A serving of any meat or oily fish like salmon should be the size of the palm (without your fingers) and approximately as thick as a deck of cards. Aim to have a portion of protein this size at every meal and be sure you alternate with other proteins such as fish, beans, or pulses. 

 

Fish

White fish such as haddock, cod or pollock is a great source of protein and since it's very low in fat and calories a portion can be the size of your whole hand including your fingers (about 150g and 100 calories). 

 

Veggies

Cupping your hands together will give you a healthy portion of vegetables. One handful equals one of your five a day. Make sure you have vegetables with every meal and choose mostly vegetables that grow above the ground, as they are lower in starchy carbohydrates.  

 

Starchy carbs (like rice or pasta)

Your closed fist is all you need when it comes to starchy carbohydrates.
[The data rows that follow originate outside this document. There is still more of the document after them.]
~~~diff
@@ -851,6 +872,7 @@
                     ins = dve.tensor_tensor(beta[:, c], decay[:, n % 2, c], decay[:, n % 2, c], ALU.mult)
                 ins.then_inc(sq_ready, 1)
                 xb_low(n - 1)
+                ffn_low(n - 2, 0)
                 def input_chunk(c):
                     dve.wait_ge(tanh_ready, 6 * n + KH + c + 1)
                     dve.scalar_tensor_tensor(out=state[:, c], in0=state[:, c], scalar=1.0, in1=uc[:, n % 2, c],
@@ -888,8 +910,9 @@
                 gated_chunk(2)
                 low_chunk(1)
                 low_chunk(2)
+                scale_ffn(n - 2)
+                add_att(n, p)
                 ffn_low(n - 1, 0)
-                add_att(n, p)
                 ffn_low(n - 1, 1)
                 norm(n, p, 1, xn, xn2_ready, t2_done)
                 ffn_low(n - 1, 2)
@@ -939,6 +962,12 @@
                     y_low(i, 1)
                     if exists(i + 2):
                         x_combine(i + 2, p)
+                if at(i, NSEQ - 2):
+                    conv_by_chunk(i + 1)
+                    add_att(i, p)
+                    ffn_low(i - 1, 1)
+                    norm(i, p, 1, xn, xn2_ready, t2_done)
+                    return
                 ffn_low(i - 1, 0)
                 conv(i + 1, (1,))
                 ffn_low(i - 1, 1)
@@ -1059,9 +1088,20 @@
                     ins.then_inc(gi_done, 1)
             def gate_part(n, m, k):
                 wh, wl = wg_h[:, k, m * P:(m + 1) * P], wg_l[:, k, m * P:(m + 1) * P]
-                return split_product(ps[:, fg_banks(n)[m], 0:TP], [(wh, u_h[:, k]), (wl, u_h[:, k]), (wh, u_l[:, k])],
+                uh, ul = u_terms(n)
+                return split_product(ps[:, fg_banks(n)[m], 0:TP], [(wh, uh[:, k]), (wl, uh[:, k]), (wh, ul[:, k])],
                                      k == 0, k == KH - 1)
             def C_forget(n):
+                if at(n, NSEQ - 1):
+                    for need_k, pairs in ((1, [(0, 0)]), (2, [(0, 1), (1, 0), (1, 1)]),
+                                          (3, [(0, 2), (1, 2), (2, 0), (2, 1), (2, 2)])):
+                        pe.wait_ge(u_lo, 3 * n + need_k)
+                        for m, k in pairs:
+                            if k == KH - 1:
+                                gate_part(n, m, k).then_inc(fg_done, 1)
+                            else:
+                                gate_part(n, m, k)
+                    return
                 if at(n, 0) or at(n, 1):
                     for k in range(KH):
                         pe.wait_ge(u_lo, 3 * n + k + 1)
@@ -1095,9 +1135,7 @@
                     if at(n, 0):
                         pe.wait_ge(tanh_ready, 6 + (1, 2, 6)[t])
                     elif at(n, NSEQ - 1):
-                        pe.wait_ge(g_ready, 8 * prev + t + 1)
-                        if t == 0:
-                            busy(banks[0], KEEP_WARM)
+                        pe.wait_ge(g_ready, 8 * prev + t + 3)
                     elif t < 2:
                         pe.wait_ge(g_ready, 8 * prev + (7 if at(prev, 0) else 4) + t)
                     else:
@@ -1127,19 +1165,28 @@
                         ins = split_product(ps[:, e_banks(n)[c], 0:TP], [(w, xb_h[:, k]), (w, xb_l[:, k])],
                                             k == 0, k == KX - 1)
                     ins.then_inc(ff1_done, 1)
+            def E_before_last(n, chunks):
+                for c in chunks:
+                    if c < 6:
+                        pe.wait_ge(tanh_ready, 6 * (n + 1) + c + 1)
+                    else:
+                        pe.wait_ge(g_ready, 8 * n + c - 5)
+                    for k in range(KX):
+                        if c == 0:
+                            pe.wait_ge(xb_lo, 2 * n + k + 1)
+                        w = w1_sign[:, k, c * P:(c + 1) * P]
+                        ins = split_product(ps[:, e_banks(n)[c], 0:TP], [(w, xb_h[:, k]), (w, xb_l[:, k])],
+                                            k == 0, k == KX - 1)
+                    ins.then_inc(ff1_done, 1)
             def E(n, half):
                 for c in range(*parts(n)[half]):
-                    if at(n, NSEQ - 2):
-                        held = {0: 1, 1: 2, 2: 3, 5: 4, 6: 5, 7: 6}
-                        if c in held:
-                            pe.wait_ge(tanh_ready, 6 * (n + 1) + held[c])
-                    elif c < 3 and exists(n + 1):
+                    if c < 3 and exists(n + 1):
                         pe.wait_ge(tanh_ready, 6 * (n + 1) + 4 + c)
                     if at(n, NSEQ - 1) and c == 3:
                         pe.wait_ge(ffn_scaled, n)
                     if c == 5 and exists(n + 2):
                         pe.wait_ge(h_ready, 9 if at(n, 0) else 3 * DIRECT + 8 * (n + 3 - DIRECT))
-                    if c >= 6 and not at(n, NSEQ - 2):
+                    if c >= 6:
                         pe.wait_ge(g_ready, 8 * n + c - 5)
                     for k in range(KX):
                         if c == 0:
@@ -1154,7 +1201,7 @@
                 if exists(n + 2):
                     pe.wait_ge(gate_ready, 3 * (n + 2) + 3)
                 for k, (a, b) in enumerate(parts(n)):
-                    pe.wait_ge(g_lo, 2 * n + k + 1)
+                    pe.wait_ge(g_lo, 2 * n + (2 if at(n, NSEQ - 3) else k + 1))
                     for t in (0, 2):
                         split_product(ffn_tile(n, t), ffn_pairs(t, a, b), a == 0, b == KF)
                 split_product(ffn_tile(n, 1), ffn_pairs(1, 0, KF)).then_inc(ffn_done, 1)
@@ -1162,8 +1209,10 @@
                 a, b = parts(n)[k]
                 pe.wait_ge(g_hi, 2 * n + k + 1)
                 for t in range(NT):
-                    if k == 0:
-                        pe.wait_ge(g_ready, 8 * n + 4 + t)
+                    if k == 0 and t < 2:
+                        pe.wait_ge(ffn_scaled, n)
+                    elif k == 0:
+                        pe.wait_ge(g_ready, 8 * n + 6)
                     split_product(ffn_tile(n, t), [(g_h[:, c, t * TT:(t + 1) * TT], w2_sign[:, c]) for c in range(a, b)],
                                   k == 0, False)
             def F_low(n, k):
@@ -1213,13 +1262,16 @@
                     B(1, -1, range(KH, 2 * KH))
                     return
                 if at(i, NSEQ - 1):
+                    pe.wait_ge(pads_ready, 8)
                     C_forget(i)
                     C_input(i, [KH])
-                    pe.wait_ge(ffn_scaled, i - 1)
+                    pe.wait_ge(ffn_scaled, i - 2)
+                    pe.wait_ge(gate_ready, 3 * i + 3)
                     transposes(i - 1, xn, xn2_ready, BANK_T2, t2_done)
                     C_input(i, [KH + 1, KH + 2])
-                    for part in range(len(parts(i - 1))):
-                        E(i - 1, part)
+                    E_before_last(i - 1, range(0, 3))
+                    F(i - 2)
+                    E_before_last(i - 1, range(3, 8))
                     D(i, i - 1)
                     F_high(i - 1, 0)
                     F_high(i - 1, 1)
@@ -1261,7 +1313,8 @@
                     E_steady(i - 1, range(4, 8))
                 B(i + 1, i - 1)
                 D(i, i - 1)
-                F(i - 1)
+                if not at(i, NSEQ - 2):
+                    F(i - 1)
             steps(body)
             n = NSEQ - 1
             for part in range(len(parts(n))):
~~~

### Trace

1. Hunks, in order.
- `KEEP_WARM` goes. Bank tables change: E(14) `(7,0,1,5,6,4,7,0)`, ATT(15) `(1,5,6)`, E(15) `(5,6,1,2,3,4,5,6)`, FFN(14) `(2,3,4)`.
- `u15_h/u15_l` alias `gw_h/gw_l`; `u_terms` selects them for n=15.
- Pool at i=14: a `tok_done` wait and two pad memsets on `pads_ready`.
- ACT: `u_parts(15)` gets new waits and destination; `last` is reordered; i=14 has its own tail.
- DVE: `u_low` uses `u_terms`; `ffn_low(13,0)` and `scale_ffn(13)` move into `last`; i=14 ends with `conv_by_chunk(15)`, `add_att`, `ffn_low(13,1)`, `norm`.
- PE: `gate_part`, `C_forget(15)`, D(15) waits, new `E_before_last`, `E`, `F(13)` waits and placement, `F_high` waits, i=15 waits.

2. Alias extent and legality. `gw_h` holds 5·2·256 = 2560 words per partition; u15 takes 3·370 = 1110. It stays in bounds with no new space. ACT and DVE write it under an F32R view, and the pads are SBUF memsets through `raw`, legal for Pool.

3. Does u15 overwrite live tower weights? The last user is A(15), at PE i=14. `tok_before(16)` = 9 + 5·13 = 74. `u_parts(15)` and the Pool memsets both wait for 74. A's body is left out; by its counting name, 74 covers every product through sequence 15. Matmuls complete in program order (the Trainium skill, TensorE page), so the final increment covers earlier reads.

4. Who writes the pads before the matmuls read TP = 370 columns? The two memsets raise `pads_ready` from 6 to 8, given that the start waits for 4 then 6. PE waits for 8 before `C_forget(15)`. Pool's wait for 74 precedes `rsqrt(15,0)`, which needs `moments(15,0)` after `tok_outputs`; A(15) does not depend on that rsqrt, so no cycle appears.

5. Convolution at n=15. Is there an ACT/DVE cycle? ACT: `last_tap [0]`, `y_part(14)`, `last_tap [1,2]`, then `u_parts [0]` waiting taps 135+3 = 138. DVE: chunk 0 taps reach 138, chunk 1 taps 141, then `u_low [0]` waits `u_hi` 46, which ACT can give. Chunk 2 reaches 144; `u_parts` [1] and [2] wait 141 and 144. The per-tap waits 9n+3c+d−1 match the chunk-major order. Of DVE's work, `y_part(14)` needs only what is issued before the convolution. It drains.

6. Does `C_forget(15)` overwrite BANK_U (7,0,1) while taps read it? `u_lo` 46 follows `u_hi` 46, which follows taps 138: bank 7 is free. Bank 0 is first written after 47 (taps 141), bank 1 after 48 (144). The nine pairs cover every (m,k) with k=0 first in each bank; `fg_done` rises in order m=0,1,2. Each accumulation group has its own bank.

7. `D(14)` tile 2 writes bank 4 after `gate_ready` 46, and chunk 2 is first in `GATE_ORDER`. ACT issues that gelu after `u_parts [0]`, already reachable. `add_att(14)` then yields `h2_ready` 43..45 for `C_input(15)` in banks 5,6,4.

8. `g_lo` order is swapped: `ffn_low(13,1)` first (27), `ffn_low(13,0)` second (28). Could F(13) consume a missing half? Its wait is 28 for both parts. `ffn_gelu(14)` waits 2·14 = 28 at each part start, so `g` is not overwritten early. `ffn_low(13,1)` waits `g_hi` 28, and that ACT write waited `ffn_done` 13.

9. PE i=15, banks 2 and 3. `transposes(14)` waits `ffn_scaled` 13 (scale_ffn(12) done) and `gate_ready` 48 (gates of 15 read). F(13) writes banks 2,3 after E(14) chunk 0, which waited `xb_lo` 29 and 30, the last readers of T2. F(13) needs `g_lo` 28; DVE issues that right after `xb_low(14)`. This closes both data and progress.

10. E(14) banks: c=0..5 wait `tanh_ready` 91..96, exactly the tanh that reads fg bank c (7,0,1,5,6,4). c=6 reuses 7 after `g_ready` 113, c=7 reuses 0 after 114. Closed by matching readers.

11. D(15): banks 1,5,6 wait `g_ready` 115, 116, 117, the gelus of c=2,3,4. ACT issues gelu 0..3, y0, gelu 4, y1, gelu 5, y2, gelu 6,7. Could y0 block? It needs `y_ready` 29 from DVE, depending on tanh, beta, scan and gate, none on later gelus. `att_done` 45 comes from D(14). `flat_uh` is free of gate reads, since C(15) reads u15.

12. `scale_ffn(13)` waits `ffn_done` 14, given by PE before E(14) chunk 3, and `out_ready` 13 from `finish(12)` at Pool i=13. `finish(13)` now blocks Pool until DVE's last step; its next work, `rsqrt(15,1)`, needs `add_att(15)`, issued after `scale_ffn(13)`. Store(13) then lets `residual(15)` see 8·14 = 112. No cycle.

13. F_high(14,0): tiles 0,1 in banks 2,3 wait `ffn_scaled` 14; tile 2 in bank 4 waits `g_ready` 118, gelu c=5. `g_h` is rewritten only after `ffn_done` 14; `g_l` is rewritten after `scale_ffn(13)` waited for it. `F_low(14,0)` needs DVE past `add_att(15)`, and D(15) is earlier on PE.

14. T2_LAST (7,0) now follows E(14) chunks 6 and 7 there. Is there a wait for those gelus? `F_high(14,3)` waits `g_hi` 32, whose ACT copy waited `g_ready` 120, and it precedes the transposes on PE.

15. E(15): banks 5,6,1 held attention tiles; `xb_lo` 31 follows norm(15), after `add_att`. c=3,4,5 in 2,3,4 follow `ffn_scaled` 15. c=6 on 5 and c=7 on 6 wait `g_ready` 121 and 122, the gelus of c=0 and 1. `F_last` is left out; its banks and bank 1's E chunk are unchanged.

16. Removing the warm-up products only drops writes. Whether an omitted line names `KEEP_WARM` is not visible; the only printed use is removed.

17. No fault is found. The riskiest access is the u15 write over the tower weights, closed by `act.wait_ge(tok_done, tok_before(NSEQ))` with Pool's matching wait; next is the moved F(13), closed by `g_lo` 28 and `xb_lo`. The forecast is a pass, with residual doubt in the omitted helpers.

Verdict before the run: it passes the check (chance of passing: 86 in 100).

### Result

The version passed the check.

This might look small, but it packs a punch when it comes to your carbohydrate intake. 75g of pasta are the equivalent of 18% of your daily carbohydrate intake.

 

Fats (like butter, oil)

Any fat - butter, oil, and spreads such as peanut butter - should be a serving of the size of the end of your thumb, from the knuckle to the tip of the nail. To keep fuller for longer make sure you have a portion with each main meal.

 

Treats

A piece of chocolate (preferably the dark kind) should be no bigger than the size of your index finger. This is an appropriate treat size.